Analysis of Periodic Feedback Shift Registers
This work provides a theoretical framework for analyzing periodic orbits in a class of nonlinear feedback shift registers, which is relevant for researchers in dynamical systems and finite field theory.
This paper develops methods for analyzing periodic orbits of linear feedback shift registers with periodic coefficients, enabling feasible computation of orbit lengths for a class of nonlinear FSRs. It advances the theory of Periodic Finite State systems by developing a finite-field Floquet theory and analyzing trajectory structure through shift-invariant linear systems.
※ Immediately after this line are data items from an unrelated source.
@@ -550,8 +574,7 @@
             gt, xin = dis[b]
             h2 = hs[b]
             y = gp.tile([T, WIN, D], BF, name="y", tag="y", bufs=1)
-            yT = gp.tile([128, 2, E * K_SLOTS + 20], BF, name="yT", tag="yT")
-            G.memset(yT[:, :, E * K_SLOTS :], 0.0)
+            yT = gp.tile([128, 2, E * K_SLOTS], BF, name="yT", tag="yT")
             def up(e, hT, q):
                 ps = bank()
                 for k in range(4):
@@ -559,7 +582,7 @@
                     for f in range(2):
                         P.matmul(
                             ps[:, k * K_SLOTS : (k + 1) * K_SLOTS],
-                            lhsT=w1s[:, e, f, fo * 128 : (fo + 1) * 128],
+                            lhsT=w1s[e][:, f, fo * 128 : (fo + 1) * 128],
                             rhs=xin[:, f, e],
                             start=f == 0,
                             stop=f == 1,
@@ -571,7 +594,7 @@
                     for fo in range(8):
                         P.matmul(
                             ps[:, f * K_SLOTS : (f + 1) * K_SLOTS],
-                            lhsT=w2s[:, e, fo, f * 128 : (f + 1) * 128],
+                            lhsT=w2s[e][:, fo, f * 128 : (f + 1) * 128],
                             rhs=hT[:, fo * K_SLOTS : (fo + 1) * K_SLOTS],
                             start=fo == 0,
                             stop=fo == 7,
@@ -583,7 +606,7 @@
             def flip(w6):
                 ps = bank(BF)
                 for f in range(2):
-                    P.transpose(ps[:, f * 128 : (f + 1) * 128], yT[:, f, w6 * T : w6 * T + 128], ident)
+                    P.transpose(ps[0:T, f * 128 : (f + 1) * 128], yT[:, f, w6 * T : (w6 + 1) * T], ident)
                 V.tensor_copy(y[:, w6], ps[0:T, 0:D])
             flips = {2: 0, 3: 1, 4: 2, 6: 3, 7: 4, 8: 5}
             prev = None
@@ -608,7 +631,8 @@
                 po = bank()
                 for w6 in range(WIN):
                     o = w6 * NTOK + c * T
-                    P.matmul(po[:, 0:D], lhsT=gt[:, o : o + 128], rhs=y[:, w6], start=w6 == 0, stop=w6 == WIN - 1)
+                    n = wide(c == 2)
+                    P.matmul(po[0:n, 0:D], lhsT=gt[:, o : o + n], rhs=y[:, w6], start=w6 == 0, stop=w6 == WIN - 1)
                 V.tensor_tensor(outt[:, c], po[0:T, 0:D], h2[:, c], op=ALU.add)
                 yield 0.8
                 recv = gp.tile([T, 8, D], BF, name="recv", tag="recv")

This paper develops methods for analyzing periodic orbits of states of linear feedback shift registers with periodic coefficients and estimating their lengths. These shift registers are among the simplest nonlinear feedback shift registers (FSRs) whose orbit lengths can be determined by feasible computation. In general such a problem for nonlinear FSRs involves infeasible computation. The dynamical systems whose model includes such FSRs are termed as Periodic Finite State systems (PFSS). This paper advances theory of such dynamical systems. Due to the finite field valued coefficients, the theory of such systems turns out to be radically different from that of linear continuous or discrete time periodic systems with real coefficients well known in literature. A special finite field version of the Floquet theory of such periodic systems is developed and the structure of trajectories of the PFSS is analyzed through that of a shift invariant linear system after Floquet transformation. The concept of extension of a dynamical system is proposed for such systems whenever the equivalent shift invariant system can be obtained over an extension field.